My guess is that when these systems can learn to make intelligent decisions, rather than merely completing pattern matching and, when hundreds or thousands of DL algorithms can work together, then maybe we can expect to see robots that could probably behave like the ones we see in science fiction movies. In reality, we are no closer to general artificial intelligence, where machines can do anything without being told to do so. The current state of DL is more about finding patterns from existing data to predict future outcomes. As DL practitioners, we need to differentiate between signal and noise.
Though deep learning has become popular in recent years, the theory behind deep learning has been evolving since the 1950s. The following table shows some of the most popular techniques used today in DL applications and their approximate timeline:
Techniques
Year
Neural networks
1943
Backpropogation
Early 1960s
Convolution Neural Networks
1979
Recurrent neural networks
1980
Long Short-Term Memory
1997
Deep learning has been given several names over the years. It was called cybernetics in the 1970s, connectionism in the 1980s, and now it is either known as deep learning or neural networks. We will use DL and neural networks interchangeably. Neural networks are often referred to as an algorithms inspired by the working of human brains. However, as practitioners of DL, we need to understand that it is majorly inspired and backed by strong theories in math (linear algebra and calculus), statistics (probability), and software engineering.
Why has DL became so popular now? Some of the crucial reasons are as follows:
Hardware availability
Data and algorithms
Deep learning frameworks
Deep learning requires complex mathematical operations to be performed on millions, sometimes billions, of parameters. Existing CPUs take a long time to perform these kinds of operations, although this has improved over the last several years. A new kind of hardware called a graphics processing unit (GPU) has completed these huge mathematical operations, such as matrix multiplications, orders of magnitude faster.
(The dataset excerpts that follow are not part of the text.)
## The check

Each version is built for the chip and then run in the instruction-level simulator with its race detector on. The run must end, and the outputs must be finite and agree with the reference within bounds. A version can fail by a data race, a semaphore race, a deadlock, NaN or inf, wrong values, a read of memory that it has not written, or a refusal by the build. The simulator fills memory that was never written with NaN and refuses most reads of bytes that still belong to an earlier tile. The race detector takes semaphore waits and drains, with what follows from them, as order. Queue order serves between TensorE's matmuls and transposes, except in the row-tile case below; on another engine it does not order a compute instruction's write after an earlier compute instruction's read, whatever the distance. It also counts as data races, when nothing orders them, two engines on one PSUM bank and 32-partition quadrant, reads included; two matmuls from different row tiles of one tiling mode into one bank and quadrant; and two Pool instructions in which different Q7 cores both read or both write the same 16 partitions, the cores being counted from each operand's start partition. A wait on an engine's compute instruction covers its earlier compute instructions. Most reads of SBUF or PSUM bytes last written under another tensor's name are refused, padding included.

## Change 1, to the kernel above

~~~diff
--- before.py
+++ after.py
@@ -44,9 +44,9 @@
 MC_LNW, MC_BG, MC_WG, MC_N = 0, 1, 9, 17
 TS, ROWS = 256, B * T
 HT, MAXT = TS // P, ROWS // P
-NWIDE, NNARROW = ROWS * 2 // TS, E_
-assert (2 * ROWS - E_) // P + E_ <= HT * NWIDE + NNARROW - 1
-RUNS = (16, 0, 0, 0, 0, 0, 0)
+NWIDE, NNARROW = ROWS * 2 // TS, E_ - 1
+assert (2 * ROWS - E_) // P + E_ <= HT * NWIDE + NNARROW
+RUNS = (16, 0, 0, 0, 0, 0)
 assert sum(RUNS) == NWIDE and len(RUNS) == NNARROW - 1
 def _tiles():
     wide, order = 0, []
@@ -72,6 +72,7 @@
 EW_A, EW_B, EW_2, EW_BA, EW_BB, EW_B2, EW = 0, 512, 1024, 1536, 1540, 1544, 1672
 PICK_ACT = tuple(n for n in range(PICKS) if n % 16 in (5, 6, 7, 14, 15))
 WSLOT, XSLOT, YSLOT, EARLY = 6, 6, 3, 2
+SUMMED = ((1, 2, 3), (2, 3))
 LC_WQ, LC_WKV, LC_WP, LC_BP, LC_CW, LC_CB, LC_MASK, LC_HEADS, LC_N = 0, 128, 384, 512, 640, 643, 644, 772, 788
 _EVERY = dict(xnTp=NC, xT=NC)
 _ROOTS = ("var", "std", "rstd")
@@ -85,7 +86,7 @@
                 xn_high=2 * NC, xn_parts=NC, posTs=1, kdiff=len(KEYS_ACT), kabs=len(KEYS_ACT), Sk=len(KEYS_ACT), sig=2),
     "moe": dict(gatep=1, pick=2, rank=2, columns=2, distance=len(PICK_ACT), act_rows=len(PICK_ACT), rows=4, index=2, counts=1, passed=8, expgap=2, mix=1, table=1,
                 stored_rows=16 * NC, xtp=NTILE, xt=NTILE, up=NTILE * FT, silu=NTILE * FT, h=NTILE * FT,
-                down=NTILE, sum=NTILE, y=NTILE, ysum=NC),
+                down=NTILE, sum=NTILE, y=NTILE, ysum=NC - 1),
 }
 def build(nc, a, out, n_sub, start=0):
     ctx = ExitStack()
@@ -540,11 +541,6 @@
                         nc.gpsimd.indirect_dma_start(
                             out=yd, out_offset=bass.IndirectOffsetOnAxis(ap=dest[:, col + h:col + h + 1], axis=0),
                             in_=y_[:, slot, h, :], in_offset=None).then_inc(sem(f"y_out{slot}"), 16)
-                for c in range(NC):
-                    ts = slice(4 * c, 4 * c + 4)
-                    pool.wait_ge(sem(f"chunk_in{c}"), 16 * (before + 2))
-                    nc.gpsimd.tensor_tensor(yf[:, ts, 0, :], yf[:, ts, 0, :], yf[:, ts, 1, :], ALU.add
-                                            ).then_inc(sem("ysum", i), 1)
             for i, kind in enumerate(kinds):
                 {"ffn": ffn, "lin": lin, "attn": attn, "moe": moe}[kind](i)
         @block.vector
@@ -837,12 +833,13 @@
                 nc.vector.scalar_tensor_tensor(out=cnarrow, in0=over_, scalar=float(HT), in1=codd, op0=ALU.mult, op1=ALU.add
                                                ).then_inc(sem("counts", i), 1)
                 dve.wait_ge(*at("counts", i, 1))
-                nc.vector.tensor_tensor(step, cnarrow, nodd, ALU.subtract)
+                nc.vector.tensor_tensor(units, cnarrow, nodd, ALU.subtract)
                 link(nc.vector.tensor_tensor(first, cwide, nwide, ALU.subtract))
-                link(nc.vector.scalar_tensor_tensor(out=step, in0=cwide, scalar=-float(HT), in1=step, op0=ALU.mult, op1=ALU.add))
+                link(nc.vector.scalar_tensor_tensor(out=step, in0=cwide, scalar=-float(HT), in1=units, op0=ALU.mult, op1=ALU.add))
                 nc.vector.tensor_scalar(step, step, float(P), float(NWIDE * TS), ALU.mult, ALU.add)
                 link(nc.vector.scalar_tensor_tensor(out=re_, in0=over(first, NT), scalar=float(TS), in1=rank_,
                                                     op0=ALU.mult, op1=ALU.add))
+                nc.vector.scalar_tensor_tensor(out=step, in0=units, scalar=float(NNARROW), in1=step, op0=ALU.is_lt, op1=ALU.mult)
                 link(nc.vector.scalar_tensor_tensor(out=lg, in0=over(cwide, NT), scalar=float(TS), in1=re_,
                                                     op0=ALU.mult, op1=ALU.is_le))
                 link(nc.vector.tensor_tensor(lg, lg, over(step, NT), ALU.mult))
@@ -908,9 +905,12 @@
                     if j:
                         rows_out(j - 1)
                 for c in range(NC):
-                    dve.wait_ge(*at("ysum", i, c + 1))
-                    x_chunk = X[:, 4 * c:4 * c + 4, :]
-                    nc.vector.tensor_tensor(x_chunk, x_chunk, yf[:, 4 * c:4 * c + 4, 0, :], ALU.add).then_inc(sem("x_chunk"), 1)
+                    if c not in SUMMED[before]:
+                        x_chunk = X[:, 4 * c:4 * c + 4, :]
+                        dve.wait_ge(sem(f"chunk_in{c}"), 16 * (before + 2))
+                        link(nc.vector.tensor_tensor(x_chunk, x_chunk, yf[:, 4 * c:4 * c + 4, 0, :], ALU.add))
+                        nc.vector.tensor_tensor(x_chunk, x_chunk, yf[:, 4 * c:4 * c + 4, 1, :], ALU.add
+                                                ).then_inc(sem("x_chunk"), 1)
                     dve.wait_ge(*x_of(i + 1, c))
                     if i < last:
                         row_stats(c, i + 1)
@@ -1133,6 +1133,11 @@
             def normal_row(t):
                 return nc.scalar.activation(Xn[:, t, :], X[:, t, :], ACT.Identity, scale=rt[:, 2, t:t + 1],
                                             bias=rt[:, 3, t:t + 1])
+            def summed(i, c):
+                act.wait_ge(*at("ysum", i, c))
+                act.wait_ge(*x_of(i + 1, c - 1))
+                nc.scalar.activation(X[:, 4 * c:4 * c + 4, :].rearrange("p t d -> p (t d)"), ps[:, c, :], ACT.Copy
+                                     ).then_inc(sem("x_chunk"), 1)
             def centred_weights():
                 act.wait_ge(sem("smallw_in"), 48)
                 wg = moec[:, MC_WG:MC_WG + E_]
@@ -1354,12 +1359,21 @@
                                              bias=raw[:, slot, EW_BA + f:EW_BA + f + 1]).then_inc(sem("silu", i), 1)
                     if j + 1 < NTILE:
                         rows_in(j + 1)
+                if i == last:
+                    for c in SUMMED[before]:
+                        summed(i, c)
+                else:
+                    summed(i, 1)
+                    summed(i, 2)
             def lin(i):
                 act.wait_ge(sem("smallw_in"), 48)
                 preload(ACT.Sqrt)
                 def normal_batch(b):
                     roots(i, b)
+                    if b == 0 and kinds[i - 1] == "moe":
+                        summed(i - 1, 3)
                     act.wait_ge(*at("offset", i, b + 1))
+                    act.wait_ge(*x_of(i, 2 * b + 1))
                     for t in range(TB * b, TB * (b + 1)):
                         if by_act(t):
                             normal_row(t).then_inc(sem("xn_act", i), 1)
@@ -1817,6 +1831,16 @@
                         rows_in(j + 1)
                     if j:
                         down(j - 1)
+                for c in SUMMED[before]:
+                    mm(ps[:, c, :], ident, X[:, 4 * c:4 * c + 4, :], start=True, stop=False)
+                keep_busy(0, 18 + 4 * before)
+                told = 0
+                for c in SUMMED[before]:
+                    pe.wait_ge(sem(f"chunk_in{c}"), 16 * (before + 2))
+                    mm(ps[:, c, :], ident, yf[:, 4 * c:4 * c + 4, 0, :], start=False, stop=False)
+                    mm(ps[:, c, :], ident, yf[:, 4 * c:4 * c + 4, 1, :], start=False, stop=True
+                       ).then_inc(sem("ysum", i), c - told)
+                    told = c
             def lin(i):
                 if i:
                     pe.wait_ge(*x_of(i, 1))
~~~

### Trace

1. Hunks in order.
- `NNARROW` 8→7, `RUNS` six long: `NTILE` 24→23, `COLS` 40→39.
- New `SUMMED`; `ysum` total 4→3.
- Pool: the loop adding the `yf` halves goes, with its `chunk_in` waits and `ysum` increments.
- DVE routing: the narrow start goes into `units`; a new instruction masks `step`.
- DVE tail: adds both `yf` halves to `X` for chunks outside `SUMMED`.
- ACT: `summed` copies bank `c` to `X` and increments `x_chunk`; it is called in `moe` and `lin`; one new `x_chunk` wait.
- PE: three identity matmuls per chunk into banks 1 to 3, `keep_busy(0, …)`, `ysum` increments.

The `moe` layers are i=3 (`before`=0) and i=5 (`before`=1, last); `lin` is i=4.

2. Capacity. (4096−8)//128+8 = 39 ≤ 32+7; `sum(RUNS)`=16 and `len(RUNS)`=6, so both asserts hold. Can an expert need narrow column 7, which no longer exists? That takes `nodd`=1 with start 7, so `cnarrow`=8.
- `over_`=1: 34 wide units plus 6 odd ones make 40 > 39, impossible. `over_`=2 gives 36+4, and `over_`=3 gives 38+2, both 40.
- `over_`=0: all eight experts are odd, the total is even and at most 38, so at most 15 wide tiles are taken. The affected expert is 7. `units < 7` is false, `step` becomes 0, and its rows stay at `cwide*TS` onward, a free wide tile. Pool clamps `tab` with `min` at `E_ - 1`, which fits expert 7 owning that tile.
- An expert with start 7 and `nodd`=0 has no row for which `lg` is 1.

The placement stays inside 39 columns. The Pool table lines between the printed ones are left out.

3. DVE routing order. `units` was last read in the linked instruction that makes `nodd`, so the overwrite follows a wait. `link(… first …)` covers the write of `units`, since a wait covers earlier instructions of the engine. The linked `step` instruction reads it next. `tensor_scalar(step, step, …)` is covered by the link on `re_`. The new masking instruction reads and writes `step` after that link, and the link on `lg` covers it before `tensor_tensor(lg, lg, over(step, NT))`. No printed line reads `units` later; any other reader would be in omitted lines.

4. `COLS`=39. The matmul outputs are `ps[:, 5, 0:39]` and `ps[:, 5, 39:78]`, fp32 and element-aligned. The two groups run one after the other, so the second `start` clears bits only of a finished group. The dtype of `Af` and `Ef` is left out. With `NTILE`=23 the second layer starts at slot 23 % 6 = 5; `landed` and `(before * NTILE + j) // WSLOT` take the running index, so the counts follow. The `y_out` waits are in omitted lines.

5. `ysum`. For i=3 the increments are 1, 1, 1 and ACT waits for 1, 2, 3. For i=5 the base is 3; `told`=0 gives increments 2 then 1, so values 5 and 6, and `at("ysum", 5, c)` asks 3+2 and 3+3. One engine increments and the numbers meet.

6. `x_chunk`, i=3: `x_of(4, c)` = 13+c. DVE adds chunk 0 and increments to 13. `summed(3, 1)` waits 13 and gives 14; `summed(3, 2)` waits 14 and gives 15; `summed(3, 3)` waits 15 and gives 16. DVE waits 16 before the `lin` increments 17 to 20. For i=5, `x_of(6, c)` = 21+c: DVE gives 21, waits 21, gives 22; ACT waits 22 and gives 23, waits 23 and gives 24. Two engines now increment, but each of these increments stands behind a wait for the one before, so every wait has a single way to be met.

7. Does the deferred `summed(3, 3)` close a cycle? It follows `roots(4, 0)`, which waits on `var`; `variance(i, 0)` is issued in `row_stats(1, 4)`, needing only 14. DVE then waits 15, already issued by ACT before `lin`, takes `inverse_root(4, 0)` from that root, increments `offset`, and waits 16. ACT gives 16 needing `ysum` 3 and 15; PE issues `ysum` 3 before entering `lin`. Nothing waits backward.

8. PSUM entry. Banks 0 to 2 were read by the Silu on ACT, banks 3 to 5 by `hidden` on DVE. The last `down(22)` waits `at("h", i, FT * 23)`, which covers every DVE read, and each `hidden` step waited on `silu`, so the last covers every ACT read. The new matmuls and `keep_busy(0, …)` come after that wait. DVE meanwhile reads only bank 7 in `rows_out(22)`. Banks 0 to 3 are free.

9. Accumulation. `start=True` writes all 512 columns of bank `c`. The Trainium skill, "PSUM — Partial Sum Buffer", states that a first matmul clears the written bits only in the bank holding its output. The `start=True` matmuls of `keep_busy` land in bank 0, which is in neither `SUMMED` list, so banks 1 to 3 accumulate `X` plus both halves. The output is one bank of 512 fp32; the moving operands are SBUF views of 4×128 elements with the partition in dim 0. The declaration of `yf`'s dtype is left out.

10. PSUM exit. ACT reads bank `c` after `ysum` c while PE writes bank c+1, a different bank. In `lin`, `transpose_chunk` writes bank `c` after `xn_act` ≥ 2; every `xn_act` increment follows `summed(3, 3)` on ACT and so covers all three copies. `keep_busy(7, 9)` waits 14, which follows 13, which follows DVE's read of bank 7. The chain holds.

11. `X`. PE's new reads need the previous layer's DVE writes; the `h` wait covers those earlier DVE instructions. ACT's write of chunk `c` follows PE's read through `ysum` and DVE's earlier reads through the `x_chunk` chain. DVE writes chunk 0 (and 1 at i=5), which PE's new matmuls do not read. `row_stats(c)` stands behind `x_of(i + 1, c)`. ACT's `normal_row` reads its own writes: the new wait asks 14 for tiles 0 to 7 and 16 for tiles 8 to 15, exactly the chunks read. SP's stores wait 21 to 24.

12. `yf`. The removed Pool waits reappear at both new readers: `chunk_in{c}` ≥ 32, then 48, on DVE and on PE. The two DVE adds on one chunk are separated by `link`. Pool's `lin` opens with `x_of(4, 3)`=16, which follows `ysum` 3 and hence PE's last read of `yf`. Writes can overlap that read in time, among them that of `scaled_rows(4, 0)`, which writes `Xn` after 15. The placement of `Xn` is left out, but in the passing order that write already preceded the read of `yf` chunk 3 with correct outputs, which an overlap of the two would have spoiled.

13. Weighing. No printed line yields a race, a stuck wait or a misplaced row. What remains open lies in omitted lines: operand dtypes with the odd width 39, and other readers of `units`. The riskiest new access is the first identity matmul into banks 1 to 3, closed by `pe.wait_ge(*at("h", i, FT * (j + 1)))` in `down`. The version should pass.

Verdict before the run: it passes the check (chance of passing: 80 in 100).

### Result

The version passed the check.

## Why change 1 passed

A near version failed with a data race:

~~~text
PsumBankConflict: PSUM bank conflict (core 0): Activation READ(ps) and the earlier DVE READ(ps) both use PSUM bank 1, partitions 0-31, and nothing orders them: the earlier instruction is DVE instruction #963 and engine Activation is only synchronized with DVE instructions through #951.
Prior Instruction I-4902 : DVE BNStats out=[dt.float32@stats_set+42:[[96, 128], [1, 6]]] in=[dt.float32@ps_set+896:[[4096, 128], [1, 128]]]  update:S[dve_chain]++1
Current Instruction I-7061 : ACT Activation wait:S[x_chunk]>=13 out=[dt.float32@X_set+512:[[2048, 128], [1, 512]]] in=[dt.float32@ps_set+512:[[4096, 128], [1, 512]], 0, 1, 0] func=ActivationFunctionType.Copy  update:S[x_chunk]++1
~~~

GPUs were initially built for the gaming industry by companies such as Nvidia and AMD. It turned out that this hardware is extremely efficient, not only for rendering high quality video games, but also to speed up the DL algorithms. One recent GPU from Nvidia, the 1080ti, takes a few days to build an image-classification system on top of an ImageNet dataset, which previously could have taken around a month.
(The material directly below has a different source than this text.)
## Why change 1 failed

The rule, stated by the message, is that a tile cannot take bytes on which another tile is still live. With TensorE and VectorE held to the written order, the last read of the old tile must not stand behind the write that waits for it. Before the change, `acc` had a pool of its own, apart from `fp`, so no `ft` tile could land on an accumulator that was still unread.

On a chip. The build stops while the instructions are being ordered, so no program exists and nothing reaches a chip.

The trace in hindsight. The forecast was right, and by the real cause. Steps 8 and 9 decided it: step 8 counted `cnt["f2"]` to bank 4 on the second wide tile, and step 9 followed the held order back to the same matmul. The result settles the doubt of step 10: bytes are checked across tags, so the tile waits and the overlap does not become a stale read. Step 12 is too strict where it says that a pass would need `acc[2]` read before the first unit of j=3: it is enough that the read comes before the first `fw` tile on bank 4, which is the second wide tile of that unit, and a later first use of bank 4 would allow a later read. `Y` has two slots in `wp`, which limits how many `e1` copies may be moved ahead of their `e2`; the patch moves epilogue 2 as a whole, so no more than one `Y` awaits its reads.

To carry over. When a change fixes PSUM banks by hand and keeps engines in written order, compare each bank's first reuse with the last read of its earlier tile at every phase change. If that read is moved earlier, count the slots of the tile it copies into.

If you are planning to buy hardware for running deep learning, I would recommend choosing a GPU from Nvidia based on your budget. Choose one with a good amount of memory. Remember, your computer memory and GPU memory are two different things. The 1080ti comes with 11 GB of memory and it costs around $700.
You can also use various cloud providers such as AWS, Google Cloud, or Floyd (this company offers GPU machines optimized for DL). Using a cloud provider is economical if you are just starting with DL or if you are setting up machines for organization usage where you may have more financial freedom.